### DIRECTIONS
Output exactly the lines that run from the top of the entries to the line holding "dst = out[:, q", including both of those lines.

────────────────

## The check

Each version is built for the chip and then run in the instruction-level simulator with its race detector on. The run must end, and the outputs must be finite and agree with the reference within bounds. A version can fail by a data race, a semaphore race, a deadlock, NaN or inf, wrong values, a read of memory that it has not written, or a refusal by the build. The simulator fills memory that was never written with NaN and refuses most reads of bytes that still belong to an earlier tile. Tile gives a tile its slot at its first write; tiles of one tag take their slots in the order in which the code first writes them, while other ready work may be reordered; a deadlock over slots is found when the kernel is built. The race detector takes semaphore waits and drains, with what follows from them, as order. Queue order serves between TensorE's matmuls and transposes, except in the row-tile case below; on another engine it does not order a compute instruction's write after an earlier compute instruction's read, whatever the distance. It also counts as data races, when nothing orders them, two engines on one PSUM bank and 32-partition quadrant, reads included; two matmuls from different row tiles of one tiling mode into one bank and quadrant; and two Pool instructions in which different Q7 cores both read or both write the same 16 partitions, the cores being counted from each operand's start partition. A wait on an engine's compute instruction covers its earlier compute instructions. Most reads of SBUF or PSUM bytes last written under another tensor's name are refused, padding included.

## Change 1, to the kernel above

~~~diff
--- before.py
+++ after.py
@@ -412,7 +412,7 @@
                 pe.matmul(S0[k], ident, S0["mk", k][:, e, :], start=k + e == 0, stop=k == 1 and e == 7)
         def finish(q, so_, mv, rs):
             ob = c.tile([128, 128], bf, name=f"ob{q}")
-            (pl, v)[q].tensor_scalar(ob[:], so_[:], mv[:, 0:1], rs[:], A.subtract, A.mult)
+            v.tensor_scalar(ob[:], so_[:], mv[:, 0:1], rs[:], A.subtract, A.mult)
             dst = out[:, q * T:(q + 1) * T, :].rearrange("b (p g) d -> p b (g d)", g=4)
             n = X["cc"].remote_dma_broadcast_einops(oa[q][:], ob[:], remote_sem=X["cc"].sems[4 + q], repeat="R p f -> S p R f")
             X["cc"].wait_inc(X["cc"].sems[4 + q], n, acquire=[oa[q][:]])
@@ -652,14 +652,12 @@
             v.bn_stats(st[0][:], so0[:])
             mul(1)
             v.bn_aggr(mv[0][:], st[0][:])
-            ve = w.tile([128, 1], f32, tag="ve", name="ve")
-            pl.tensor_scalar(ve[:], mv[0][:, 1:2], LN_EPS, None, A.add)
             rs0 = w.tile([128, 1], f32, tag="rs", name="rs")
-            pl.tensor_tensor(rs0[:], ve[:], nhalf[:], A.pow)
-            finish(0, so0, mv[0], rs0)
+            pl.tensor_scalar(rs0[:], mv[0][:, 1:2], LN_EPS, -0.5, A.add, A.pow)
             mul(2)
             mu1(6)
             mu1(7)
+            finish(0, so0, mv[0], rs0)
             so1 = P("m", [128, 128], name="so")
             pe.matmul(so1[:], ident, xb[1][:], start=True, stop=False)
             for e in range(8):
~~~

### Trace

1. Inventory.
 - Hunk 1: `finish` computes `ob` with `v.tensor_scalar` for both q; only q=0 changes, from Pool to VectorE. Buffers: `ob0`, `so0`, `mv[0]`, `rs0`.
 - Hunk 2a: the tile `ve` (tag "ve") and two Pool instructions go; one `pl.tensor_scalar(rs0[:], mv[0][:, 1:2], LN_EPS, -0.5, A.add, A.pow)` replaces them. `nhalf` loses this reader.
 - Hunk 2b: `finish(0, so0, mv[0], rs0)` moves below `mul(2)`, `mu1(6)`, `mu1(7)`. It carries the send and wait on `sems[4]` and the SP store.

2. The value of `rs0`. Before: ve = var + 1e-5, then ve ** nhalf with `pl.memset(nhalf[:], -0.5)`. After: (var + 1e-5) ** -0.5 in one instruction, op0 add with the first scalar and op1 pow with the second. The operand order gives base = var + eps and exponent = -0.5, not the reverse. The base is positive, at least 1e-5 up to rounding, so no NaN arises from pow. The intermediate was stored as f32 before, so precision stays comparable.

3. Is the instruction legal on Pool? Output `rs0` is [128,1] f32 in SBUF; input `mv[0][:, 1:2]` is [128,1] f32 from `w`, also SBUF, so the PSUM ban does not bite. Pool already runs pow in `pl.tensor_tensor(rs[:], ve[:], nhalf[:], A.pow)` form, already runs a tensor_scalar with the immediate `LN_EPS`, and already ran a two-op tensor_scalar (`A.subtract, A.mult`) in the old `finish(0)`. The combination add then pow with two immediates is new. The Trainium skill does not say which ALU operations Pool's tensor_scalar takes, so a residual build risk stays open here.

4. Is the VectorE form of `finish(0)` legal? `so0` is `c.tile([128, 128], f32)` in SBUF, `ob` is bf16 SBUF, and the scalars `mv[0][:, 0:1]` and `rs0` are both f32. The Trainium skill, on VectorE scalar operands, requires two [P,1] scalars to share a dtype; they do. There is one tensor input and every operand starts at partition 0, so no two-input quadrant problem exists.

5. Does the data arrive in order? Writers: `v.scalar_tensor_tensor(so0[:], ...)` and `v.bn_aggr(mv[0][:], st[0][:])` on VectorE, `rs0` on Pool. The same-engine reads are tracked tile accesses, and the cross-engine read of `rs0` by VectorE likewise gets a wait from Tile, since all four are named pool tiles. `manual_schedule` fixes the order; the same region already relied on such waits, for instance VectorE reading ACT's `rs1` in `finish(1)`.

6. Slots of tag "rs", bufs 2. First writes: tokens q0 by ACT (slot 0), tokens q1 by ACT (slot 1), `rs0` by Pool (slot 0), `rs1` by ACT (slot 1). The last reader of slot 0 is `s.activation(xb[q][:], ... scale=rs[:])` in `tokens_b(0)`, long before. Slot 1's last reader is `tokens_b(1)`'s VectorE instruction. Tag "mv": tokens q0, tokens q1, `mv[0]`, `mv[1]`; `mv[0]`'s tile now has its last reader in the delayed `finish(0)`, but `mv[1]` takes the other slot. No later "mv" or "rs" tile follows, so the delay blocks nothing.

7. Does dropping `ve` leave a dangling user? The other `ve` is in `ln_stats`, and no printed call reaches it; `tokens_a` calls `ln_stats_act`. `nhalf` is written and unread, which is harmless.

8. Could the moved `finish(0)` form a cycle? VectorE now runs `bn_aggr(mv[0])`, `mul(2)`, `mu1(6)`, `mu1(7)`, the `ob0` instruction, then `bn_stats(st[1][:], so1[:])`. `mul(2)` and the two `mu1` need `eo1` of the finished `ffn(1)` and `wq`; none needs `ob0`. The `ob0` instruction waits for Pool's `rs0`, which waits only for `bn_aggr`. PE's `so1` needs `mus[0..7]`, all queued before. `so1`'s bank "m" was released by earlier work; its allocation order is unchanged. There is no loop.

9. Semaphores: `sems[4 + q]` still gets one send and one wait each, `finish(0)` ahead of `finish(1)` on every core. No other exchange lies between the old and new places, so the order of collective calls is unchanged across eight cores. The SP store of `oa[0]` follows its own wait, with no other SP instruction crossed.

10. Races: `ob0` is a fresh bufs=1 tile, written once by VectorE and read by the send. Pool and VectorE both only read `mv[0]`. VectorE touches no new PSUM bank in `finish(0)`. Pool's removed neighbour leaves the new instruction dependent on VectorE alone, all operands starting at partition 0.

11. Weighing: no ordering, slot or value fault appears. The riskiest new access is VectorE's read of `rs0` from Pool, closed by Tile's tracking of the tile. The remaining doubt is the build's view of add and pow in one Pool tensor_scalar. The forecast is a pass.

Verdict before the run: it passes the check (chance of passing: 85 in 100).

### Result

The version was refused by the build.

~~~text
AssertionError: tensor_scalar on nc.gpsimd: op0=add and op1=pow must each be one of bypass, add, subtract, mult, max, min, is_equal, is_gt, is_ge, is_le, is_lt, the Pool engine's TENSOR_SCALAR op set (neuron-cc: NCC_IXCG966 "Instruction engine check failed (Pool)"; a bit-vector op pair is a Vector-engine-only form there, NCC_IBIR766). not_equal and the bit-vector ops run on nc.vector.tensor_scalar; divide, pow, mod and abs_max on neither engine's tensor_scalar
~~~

────────────────

### ANSWER TO THE PROBLEM
## The check

Each version is built for the chip and then run in the instruction-level simulator with its race detector on. The run must end, and the outputs must be finite and agree with the reference within bounds. A version can fail by a data race, a semaphore race, a deadlock, NaN or inf, wrong values, a read of memory that it has not written, or a refusal by the build. The simulator fills memory that was never written with NaN and refuses most reads of bytes that still belong to an earlier tile. Tile gives a tile its slot at its first write; tiles of one tag take their slots in the order in which the code first writes them, while other ready work may be reordered; a deadlock over slots is found when the kernel is built. The race detector takes semaphore waits and drains, with what follows from them, as order. Queue order serves between TensorE's matmuls and transposes, except in the row-tile case below; on another engine it does not order a compute instruction's write after an earlier compute instruction's read, whatever the distance. It also counts as data races, when nothing orders them, two engines on one PSUM bank and 32-partition quadrant, reads included; two matmuls from different row tiles of one tiling mode into one bank and quadrant; and two Pool instructions in which different Q7 cores both read or both write the same 16 partitions, the cores being counted from each operand's start partition. A wait on an engine's compute instruction covers its earlier compute instructions. Most reads of SBUF or PSUM bytes last written under another tensor's name are refused, padding included.

## Change 1, to the kernel above

~~~diff
--- before.py
+++ after.py
@@ -412,7 +412,7 @@
                 pe.matmul(S0[k], ident, S0["mk", k][:, e, :], start=k + e == 0, stop=k == 1 and e == 7)
         def finish(q, so_, mv, rs):
             ob = c.tile([128, 128], bf, name=f"ob{q}")
-            (pl, v)[q].tensor_scalar(ob[:], so_[:], mv[:, 0:1], rs[:], A.subtract, A.mult)
+            v.tensor_scalar(ob[:], so_[:], mv[:, 0:1], rs[:], A.subtract, A.mult)
             dst = out[:, q * T:(q + 1) * T, :].rearrange("b (p g) d -> p b (g d)", g=4)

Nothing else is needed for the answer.